%%
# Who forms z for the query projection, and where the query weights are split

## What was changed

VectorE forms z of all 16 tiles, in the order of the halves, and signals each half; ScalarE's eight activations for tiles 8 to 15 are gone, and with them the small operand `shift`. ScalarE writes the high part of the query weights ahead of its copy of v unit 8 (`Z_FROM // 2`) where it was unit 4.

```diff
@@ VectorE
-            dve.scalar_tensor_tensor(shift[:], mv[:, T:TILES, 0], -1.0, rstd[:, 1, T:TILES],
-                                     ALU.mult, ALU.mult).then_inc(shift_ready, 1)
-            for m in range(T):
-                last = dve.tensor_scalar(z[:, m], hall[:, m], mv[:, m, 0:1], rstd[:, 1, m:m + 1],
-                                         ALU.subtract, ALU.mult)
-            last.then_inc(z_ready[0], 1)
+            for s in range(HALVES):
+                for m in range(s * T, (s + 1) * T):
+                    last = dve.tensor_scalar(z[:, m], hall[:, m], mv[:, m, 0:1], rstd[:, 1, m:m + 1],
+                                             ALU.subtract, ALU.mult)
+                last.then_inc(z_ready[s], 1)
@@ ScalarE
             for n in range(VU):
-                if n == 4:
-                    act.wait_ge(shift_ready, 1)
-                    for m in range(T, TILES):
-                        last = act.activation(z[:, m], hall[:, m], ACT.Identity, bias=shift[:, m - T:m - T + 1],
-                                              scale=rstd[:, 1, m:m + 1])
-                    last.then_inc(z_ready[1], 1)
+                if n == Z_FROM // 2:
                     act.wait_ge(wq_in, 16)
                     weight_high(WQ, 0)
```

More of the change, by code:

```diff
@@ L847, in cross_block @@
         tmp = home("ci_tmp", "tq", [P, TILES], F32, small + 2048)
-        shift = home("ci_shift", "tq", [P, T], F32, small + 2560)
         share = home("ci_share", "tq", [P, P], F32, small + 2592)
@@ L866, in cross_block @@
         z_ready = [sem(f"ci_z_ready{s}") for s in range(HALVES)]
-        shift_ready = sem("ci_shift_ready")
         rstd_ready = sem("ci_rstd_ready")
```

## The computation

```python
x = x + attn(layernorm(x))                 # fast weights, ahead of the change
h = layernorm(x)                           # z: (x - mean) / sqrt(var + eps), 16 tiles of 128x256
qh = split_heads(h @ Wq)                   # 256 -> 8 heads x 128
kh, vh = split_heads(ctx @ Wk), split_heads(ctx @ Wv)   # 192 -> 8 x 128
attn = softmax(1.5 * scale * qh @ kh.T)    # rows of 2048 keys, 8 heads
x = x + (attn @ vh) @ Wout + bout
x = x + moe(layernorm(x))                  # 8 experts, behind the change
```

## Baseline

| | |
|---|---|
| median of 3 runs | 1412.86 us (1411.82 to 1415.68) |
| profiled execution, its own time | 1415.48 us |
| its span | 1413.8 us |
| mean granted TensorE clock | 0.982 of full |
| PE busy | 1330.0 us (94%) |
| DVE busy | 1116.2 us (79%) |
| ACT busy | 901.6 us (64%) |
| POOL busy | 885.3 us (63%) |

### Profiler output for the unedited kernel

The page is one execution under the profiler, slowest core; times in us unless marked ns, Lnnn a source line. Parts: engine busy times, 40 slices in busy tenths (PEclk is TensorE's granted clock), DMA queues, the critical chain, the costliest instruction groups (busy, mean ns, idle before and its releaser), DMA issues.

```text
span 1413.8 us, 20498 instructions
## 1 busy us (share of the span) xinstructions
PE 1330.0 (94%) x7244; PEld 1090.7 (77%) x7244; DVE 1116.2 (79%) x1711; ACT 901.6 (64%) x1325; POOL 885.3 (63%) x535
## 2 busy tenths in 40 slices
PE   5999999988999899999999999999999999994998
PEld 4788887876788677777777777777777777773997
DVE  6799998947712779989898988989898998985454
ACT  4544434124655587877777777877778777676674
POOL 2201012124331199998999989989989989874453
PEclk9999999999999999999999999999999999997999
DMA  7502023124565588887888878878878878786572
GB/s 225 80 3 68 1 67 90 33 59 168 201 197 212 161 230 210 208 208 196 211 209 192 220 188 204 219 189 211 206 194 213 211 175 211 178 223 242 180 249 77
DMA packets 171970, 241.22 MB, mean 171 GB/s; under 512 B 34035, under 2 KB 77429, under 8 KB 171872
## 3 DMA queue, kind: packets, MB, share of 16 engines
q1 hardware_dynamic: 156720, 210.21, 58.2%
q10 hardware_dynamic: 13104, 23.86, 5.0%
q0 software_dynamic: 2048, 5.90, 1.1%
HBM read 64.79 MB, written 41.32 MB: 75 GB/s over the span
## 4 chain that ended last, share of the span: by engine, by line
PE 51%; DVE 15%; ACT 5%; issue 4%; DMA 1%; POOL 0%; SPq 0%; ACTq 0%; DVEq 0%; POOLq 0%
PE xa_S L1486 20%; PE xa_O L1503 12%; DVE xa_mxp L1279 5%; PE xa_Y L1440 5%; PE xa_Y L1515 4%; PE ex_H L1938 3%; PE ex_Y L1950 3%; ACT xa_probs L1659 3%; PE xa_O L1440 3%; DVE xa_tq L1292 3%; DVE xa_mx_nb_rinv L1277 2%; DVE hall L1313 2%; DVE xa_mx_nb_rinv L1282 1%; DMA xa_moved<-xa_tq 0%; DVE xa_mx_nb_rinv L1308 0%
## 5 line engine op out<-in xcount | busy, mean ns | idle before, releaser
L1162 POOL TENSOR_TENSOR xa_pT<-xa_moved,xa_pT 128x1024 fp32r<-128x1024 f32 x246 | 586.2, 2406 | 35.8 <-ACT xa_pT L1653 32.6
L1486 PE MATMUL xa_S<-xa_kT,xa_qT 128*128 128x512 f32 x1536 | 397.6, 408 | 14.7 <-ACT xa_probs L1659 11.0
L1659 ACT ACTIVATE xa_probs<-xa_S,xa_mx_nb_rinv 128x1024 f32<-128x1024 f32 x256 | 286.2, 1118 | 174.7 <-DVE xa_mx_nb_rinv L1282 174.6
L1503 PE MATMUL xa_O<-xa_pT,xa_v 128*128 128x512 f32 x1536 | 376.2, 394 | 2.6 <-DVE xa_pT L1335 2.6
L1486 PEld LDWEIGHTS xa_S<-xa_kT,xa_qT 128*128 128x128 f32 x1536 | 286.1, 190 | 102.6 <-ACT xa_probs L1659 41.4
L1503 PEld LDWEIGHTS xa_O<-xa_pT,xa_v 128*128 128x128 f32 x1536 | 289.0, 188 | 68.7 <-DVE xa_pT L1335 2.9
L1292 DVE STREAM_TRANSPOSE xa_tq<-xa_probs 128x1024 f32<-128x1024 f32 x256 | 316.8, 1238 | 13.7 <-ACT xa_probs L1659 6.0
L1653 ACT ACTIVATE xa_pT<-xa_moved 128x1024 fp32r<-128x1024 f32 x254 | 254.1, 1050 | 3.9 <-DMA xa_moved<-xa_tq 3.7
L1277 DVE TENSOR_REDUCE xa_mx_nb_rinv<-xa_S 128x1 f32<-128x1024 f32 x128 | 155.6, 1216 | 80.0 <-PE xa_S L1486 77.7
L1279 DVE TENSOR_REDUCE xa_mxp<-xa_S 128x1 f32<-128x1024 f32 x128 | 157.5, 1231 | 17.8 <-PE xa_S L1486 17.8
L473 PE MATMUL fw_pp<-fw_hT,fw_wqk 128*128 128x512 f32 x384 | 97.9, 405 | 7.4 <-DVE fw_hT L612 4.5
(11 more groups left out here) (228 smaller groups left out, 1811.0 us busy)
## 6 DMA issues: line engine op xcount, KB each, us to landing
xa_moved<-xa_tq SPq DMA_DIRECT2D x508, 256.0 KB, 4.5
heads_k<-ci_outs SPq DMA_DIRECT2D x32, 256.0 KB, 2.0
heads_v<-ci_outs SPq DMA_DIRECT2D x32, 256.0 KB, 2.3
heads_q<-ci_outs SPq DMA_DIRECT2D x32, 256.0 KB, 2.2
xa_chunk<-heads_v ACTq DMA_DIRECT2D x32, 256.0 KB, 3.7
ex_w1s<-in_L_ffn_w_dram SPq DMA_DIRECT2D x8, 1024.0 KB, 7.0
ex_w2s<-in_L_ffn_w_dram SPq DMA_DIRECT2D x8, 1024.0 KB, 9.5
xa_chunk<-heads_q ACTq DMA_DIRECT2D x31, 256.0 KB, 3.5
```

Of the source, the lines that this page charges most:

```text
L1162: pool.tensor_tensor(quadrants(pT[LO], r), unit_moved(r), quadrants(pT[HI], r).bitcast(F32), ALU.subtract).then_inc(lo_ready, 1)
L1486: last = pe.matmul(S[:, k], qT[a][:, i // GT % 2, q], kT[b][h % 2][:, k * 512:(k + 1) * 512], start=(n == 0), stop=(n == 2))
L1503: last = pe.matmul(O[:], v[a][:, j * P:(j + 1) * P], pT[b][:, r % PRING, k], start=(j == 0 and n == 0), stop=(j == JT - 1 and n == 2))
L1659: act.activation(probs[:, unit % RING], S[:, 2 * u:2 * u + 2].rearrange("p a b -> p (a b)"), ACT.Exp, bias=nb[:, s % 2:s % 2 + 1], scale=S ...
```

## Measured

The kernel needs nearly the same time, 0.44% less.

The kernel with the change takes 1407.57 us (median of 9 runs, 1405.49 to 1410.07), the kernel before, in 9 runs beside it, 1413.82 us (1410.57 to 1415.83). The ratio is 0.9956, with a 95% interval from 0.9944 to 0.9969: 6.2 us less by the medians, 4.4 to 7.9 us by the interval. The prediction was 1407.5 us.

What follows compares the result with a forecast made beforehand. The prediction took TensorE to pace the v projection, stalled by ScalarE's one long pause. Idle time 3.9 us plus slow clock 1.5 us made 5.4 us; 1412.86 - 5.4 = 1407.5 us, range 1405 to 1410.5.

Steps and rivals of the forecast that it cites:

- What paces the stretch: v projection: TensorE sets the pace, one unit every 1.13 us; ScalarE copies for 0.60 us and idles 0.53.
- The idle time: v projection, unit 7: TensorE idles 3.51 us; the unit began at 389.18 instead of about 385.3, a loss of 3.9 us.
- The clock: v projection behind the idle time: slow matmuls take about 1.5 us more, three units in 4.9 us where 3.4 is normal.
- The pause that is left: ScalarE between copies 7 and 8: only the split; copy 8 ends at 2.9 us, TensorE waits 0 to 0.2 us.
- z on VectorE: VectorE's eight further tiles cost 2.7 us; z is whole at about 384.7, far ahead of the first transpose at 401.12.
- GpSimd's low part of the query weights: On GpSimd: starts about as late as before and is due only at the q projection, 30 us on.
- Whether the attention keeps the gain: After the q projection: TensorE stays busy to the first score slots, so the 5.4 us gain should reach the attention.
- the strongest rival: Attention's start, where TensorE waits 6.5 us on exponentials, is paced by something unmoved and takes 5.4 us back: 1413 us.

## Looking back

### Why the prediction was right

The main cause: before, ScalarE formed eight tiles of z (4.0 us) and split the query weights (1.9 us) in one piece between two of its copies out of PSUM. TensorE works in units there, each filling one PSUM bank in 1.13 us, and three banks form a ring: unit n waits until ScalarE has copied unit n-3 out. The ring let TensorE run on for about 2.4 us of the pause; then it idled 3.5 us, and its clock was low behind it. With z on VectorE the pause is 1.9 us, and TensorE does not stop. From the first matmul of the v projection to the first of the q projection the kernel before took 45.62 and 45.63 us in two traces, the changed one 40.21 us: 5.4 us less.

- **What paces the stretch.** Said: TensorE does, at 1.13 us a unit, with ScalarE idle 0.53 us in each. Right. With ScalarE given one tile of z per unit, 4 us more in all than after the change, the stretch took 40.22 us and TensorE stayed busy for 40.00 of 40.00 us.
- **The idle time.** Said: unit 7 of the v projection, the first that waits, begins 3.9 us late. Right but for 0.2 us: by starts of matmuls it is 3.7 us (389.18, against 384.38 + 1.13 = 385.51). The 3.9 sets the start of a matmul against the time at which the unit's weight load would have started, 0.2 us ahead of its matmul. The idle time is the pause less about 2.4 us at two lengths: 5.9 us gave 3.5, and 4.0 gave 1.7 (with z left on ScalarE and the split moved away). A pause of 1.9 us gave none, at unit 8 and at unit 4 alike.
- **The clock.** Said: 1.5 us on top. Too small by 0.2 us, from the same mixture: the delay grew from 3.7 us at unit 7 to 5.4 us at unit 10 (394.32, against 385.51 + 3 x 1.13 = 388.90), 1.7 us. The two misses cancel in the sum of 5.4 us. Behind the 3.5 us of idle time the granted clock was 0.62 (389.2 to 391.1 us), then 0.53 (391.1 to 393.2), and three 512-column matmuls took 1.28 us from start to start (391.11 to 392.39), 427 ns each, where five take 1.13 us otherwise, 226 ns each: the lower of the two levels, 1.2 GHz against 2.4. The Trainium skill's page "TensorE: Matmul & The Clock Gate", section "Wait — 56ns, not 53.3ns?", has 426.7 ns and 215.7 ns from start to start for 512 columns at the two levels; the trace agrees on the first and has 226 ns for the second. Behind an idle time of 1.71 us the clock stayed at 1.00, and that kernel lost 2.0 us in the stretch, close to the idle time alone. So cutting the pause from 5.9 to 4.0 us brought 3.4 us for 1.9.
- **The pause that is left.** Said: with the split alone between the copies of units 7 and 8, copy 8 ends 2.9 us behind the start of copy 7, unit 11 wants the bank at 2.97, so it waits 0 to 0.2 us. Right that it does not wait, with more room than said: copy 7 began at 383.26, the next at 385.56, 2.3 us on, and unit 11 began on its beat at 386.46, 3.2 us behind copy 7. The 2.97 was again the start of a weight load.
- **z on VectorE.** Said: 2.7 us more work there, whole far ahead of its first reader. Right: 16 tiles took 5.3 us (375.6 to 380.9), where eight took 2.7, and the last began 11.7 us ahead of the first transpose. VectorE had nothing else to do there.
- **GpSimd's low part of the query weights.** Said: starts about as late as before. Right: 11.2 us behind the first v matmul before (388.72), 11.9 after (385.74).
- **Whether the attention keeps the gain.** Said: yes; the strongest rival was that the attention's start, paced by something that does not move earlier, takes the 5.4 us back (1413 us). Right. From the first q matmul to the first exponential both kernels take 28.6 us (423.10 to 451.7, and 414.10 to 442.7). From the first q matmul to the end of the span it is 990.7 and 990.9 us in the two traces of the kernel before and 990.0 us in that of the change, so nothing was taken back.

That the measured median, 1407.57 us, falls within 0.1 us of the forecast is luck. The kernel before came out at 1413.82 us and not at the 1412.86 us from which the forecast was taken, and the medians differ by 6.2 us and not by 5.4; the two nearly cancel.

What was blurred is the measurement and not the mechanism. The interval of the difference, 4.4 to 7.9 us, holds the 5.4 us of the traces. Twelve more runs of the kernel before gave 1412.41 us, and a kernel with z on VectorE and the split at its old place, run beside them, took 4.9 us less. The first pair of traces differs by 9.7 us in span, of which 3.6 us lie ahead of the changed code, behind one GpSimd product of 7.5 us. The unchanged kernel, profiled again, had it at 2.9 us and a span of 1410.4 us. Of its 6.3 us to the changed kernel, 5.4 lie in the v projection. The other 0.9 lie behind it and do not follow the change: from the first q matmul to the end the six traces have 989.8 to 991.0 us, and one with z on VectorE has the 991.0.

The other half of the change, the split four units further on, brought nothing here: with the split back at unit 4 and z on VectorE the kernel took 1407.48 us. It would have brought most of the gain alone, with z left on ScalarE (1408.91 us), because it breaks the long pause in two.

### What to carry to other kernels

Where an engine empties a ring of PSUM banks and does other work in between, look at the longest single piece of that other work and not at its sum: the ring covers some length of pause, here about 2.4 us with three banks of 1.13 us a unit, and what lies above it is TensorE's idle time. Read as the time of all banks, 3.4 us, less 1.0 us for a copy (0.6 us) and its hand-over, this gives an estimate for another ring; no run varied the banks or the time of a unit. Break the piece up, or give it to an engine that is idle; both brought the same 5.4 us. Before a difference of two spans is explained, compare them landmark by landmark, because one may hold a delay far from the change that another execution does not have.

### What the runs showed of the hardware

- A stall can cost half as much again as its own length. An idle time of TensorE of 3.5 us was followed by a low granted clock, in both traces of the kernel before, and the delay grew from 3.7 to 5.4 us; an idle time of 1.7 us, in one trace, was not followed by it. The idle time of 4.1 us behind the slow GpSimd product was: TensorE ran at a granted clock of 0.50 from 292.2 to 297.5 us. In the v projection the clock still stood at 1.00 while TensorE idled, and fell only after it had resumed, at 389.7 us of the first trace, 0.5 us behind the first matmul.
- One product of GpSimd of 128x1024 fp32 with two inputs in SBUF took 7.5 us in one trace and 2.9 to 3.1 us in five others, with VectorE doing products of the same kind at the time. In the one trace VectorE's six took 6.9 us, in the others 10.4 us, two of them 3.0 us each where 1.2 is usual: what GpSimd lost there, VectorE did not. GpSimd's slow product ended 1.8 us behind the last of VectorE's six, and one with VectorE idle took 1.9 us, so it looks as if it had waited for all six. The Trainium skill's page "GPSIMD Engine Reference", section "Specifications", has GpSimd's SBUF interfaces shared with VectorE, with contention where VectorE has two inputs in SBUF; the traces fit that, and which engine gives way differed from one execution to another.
%%
**TASK BRIEF:**
Look at each line above and note whether it holds the word "ACTIVATE". Report how many do, as the number only.

**THE COMPLETED TASK:**
2